§ About this exercise: Report each line of the data below in which "bihd" appears.

§ Records excerpted from a collection:
+ + +

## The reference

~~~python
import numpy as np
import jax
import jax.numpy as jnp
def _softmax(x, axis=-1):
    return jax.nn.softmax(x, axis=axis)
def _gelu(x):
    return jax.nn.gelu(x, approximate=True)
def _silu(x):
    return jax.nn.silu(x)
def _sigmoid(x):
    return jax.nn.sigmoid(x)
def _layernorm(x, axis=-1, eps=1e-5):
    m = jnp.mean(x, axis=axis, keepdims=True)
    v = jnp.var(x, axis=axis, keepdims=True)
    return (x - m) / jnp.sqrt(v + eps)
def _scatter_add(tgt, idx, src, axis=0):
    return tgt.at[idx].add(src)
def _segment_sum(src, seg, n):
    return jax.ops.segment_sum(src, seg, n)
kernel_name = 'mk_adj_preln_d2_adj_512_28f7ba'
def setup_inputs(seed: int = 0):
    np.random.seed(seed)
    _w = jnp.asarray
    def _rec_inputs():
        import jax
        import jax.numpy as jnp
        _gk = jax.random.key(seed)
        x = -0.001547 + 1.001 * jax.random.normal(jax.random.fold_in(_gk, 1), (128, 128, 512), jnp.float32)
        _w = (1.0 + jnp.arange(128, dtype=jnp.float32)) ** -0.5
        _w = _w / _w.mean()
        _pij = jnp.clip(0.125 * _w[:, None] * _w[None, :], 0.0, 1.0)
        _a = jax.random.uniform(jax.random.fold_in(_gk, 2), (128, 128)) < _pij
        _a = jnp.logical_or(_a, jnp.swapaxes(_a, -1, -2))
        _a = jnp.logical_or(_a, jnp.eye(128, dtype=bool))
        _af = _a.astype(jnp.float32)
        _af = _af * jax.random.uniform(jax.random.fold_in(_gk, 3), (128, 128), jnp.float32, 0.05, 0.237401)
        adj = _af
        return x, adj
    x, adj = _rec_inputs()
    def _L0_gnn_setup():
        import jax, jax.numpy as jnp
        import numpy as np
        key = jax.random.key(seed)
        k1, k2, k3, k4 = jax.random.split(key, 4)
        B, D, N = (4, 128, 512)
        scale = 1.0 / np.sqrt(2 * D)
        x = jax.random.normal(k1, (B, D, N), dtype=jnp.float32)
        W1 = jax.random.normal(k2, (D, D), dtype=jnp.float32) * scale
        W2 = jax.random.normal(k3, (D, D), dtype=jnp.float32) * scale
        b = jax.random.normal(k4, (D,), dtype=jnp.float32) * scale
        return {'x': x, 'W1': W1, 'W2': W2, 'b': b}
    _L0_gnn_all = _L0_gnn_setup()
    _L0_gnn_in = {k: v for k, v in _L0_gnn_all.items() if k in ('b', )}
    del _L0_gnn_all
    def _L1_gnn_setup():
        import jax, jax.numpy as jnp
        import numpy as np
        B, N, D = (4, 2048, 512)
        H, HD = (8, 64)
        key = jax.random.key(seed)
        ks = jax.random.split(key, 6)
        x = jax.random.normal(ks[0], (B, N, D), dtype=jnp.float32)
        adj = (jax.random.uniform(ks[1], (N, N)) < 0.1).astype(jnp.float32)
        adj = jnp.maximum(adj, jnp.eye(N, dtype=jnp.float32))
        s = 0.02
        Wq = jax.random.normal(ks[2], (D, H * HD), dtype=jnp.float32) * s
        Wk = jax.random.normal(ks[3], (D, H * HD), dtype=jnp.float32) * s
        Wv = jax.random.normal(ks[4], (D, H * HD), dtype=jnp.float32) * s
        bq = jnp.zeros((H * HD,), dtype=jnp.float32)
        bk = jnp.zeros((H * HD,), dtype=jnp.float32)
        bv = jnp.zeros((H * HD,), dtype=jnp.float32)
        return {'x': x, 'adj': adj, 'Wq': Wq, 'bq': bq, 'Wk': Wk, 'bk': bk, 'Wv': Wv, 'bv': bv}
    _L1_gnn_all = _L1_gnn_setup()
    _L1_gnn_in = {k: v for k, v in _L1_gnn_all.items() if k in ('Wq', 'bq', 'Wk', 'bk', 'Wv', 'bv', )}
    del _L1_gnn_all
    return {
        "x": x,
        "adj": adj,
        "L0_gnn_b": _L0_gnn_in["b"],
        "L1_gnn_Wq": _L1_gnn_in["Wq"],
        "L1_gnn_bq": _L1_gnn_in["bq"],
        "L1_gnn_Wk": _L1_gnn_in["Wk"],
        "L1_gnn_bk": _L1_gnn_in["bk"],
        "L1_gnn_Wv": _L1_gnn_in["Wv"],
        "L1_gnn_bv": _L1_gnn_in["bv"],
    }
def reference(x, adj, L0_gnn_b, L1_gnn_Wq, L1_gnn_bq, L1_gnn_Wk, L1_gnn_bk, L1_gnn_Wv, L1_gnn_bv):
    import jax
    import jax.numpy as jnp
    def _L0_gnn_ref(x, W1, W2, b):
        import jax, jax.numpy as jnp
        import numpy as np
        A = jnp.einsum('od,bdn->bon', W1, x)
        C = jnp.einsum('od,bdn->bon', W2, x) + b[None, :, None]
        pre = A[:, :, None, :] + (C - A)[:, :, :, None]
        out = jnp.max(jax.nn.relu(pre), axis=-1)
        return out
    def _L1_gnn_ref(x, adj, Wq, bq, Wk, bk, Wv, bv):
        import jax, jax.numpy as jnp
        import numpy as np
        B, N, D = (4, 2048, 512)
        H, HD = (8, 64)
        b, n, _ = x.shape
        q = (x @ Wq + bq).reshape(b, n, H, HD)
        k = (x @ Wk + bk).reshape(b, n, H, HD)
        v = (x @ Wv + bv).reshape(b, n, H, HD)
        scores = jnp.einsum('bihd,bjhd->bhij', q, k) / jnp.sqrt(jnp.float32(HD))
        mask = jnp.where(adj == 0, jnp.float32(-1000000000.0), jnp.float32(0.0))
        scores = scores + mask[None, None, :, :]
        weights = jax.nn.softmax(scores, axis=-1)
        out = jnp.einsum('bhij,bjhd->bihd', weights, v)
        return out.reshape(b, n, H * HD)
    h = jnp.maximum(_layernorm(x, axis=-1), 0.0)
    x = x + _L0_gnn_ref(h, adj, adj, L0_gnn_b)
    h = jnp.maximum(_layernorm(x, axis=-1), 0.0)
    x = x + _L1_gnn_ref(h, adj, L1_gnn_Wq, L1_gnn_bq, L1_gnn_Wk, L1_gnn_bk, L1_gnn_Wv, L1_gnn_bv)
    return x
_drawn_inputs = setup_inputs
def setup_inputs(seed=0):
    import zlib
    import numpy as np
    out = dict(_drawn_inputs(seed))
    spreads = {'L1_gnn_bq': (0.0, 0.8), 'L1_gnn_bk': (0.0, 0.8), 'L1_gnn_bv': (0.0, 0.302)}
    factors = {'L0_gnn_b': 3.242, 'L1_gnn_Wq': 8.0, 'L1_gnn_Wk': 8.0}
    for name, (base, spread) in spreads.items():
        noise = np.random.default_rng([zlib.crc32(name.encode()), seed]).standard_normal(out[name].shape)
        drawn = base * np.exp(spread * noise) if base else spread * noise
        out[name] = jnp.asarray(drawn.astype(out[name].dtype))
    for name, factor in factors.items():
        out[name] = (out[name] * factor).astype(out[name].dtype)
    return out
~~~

+ + +

§ Solution for this task:
        scores = jnp.einsum('bihd,bjhd->bhij', q, k) / jnp.sqrt(jnp.float32(HD))
        out = jnp.einsum('bhij,bjhd->bihd', weights, v)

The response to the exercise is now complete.